The California Institute for Regenerative Medicine (CIRM) turns five in 2009, a good occasion for a report card, beginning with the “medicine” part. Here we have a problem.
“The California program has yet to produce cures,” explains John M. Simpson, stem cell director of Consumer Watchdog, in a recent Sacramento Bee article. “I believe it ultimately will.” So far, the cures are indeed a matter of belief, and likely to become more so because of the way medical research is unfolding.
Voters enacted the $6-billion state program in 2004 after “a campaign of exceptional intellectual dishonesty,” as Robert Hiltzik of the Los Angeles Times put it. Real estate tycoon Robert Klein and other supporters promised cures and therapies for diabetes, Parkinson’s, Alzheimers and other diseases, all through embryonic stem cell research funded by California taxpayers. No cures are in evidence, and the CIRM played no role in the biggest medical-scientific discovery of 2008.
In March, the journal Cell documented how scientists have created personalized stem cells without the risk of cancer that has stymied researchers in the past. Scientists took skin samples from five patients with Parkinson’s disease and transformed them into stem cells known as induced pluripotent stem cells (iPS). The scientists then removed the genes that could make the cells cancerous, making them safe for transplant.
This is only one achievement of adult stem cell research. Last year a Colombian woman received a new windpipe grown from her body’s own cells. The CIRM, unfortunately, is limited to embryonic stem cell research, and Governor Schwarzenegger vetoed a bipartisan measure that would have allowed more diversity. To the dearth of actual results add problems with CIRM oversight and fiscal responsibility.
“The program threatens to suck up precious fiscal resources of a state with none to spare and is rife with conflicts of interest,” writes Mr. Hiltzik. Without a new infusion of funds, the institute says it may run out of money in September. It recently added a needless expense, which highlights the CIRM’s new role as a dumping ground for out-of-work politicians.

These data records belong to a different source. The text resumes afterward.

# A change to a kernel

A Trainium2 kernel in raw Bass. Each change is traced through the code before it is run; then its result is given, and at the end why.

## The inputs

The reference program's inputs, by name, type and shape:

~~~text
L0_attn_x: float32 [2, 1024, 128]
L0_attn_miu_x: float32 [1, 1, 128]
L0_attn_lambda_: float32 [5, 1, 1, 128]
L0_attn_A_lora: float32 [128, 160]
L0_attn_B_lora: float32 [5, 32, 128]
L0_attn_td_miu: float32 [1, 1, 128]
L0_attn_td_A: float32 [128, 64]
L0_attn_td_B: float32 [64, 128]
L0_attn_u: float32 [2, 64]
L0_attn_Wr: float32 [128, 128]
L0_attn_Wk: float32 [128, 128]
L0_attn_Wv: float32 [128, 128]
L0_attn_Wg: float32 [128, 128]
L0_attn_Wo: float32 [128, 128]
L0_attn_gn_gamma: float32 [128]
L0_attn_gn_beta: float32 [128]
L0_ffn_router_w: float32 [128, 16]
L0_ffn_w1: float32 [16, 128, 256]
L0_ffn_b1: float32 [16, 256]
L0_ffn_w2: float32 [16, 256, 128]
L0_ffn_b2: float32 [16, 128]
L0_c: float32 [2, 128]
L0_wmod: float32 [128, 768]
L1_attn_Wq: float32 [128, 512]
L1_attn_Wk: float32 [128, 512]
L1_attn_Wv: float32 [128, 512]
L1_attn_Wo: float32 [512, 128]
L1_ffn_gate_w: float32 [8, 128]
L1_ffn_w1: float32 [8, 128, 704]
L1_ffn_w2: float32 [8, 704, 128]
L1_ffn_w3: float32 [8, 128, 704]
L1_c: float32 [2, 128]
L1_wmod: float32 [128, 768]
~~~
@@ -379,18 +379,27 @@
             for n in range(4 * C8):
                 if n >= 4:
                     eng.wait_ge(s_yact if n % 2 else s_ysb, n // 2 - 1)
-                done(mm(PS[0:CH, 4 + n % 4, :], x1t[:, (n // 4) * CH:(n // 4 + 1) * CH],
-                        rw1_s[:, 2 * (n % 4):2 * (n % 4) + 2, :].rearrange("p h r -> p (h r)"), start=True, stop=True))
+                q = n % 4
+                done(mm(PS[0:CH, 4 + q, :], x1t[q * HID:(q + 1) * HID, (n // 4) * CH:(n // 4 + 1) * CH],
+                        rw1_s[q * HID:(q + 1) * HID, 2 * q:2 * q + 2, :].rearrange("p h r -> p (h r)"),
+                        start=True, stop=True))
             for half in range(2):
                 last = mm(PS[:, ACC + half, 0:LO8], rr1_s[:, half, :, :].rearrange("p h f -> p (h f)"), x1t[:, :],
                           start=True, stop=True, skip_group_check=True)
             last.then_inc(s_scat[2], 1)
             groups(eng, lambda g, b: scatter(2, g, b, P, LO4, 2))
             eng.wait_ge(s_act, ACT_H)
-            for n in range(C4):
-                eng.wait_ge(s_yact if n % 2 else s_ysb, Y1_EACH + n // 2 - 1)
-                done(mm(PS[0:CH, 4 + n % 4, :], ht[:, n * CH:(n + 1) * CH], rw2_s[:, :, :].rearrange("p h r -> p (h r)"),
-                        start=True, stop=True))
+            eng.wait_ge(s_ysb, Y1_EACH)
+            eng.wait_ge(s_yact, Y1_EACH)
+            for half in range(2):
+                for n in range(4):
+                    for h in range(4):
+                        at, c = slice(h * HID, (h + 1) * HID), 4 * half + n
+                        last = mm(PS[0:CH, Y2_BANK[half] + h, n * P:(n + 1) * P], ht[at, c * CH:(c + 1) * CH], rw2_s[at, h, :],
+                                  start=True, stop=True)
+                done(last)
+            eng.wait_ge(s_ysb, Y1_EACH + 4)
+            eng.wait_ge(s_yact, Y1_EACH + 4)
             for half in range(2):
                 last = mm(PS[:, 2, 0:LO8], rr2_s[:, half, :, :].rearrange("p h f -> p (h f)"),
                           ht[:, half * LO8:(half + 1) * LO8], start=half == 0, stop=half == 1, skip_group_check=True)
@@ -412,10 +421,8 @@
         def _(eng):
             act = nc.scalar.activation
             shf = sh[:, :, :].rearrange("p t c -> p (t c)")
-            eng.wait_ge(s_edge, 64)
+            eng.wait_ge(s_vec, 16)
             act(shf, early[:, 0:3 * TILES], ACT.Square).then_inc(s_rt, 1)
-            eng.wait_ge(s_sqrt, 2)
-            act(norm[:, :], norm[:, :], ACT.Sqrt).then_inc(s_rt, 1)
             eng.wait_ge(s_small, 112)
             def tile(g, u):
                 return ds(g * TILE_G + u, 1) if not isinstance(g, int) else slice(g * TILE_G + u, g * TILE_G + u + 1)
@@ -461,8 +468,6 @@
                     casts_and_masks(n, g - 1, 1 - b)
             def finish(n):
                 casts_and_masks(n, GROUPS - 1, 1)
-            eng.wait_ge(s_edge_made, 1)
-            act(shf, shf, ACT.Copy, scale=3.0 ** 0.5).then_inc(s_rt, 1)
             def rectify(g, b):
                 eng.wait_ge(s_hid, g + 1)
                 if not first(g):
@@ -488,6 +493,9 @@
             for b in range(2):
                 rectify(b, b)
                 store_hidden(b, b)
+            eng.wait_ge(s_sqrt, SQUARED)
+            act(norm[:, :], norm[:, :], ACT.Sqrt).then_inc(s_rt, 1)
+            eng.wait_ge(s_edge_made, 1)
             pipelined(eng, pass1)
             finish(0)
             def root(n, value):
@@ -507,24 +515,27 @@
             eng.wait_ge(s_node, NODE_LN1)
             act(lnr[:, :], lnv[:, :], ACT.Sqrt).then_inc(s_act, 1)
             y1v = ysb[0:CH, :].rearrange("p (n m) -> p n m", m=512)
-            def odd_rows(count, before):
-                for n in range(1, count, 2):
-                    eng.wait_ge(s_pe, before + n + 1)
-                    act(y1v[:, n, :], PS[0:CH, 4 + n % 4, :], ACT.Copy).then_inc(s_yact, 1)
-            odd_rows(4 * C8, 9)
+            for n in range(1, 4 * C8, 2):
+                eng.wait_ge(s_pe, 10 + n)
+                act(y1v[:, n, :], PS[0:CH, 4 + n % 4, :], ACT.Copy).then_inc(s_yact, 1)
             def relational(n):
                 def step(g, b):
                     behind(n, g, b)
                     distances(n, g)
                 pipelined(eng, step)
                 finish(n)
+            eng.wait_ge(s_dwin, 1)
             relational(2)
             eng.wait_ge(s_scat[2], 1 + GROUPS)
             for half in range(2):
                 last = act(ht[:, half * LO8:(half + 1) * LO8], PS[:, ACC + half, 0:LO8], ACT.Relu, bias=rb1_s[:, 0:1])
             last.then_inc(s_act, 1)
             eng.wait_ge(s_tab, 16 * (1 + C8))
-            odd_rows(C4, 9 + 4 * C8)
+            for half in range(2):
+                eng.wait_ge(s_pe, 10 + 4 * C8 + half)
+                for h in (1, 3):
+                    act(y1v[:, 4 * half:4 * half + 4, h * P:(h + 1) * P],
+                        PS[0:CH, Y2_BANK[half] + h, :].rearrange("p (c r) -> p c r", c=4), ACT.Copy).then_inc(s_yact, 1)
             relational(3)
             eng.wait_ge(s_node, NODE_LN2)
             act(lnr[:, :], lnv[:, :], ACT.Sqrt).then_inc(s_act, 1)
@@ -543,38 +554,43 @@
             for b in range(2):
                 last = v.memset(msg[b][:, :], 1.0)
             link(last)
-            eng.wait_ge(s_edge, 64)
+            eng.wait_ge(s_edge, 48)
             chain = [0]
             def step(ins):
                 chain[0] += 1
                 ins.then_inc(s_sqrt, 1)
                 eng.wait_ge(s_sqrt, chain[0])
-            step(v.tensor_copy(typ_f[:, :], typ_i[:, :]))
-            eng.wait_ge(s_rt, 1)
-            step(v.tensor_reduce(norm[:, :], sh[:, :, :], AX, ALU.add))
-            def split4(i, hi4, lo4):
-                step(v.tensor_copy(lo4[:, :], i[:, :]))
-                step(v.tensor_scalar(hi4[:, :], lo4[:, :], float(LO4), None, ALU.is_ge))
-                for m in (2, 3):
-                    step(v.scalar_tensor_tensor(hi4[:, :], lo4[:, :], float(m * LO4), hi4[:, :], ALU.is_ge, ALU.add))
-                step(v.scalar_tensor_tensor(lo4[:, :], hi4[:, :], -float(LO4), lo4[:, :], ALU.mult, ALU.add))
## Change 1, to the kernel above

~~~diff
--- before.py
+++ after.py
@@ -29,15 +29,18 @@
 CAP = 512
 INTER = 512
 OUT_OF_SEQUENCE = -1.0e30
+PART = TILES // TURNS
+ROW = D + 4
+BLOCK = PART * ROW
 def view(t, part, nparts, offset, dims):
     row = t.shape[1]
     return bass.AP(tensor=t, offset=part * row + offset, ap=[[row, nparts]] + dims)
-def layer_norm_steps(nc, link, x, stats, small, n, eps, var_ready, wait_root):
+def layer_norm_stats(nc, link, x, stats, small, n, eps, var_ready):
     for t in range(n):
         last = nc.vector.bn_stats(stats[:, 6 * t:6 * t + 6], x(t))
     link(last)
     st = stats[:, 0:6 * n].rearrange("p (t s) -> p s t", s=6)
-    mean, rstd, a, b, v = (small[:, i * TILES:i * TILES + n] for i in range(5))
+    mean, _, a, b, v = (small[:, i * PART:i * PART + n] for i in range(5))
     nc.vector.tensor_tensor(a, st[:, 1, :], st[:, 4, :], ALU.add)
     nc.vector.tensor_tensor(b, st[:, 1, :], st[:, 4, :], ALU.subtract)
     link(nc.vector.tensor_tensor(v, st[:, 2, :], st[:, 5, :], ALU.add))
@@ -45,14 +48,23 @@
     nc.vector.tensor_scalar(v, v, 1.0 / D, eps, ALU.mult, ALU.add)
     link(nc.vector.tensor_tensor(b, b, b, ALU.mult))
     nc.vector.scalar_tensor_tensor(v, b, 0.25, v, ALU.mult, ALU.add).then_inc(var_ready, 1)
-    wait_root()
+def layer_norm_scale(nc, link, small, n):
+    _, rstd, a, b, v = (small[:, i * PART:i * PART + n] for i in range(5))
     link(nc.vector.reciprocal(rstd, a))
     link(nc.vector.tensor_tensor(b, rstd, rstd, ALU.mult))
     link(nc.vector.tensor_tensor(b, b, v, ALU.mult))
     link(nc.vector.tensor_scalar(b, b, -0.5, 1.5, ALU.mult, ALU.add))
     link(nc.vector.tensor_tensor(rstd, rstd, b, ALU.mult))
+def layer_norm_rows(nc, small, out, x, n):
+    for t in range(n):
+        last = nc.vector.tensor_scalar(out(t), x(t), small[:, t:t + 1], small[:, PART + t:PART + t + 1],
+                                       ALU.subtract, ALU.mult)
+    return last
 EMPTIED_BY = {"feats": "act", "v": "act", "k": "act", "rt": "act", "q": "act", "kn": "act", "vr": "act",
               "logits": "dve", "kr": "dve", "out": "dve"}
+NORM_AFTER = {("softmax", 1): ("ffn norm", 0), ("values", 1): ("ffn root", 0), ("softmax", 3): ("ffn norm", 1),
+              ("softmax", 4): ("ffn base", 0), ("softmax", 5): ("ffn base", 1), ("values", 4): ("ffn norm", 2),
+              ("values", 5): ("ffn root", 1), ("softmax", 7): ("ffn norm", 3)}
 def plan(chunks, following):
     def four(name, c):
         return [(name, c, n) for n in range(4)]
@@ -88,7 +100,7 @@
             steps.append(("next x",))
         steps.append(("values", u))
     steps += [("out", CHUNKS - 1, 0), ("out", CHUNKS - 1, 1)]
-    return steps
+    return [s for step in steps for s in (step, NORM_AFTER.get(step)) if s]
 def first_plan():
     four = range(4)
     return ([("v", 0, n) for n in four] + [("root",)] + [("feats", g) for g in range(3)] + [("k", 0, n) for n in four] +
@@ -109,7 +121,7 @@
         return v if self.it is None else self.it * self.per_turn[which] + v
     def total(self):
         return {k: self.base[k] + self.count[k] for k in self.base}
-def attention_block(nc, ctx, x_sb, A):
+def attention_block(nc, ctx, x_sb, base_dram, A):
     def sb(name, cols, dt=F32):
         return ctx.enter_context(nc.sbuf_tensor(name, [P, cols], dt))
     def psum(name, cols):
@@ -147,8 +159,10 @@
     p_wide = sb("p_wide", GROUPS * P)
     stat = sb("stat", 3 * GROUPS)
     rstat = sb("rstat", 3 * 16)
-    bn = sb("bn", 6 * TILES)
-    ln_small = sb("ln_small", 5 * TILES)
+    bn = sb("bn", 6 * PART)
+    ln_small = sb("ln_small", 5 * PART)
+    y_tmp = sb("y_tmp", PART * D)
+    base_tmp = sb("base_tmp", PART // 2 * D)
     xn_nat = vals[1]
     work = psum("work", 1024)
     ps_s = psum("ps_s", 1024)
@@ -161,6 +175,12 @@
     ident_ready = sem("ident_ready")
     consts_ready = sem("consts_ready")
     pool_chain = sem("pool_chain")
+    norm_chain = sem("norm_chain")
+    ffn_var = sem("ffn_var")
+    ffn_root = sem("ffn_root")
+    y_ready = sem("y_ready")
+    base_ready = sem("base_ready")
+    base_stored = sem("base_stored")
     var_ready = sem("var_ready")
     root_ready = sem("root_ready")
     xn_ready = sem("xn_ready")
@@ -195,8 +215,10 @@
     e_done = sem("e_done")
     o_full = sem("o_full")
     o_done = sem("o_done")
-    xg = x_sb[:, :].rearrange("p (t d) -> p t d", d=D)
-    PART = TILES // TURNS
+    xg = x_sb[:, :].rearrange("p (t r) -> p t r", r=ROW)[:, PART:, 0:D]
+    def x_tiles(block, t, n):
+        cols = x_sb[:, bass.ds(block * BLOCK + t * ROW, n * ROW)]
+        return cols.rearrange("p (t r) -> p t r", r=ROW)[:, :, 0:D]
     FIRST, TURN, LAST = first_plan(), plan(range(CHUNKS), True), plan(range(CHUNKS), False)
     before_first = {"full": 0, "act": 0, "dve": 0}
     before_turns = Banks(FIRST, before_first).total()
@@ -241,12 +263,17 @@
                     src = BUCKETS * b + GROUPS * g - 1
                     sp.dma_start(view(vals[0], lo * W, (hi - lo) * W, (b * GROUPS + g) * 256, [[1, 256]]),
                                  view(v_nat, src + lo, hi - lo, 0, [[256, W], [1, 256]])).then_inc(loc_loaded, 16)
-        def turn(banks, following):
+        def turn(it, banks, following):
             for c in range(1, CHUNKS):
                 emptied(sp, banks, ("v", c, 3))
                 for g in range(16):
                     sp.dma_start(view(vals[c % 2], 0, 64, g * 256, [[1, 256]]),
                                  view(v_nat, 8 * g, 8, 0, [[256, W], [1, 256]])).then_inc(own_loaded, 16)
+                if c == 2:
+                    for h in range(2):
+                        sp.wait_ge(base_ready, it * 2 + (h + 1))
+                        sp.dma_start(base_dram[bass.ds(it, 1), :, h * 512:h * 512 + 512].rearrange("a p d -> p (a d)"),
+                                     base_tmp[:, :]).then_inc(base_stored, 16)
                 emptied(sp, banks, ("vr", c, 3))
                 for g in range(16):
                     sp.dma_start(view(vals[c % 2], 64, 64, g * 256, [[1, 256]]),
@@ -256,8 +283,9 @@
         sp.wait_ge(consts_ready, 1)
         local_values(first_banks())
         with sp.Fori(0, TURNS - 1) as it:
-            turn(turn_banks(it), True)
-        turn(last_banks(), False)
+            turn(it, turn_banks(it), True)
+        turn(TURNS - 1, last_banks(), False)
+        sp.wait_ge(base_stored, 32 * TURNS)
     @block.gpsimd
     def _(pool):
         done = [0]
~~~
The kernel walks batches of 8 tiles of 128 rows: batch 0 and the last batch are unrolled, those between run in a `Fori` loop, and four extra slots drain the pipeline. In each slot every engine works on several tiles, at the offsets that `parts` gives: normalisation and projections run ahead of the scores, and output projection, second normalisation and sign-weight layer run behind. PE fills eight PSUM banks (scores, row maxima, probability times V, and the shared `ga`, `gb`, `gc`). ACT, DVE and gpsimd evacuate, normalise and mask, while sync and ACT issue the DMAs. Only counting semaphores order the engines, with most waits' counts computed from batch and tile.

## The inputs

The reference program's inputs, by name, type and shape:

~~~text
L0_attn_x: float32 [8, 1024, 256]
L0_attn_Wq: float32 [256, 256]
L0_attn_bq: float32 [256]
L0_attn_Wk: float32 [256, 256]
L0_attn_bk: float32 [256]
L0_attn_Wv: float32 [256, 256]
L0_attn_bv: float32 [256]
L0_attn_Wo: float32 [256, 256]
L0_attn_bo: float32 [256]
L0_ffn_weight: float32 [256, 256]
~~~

The CIRM was looking for a new co-chair for its Independent Citizens Oversight Committee. The governor’s choice was Duane Roth, already on the committee, a veteran of the biotech field, and who wanted to serve without a salary. The CIRM decided to go another way.
On March 12, the institute named Art Torres, a former state legislator and outgoing boss of the California Democratic Party, as co-chair of the oversight committee. Mr. Torres once chaired the Assembly Health Committee but is not a scientist and has no direct stem-cell experience. Unlike Mr. Roth, his co-chair, Art Torres wanted a salary and will be paid $75,000.
The Sacramento Bee editorialized that Roth “would have been a better solitary choice for the job” and lamented that dividing the post would give “more power than ever,” to CIRM chairman Robert Klein. He used to serve without a salary, but now takes one of $150,000, for working half time.
Nearly five years after its creation, the CIRM functions best as an agency to redistribute money. This was not what Californians voted for in 2004. Californians could use new medicines, and the state could use more money. With all its problems, however, the CIRM is not the only example of politics trumping reform.
California’s Integrated Waste Management Board, for example, is another dumping ground for politicians. Governor Schwarzenegger, who recently appointed San Francisco Democrat Carole Migden to one of the $132,178-a-year sinecures, backed two bills that would have eliminated the board. Last month legislators killed both bills in committee.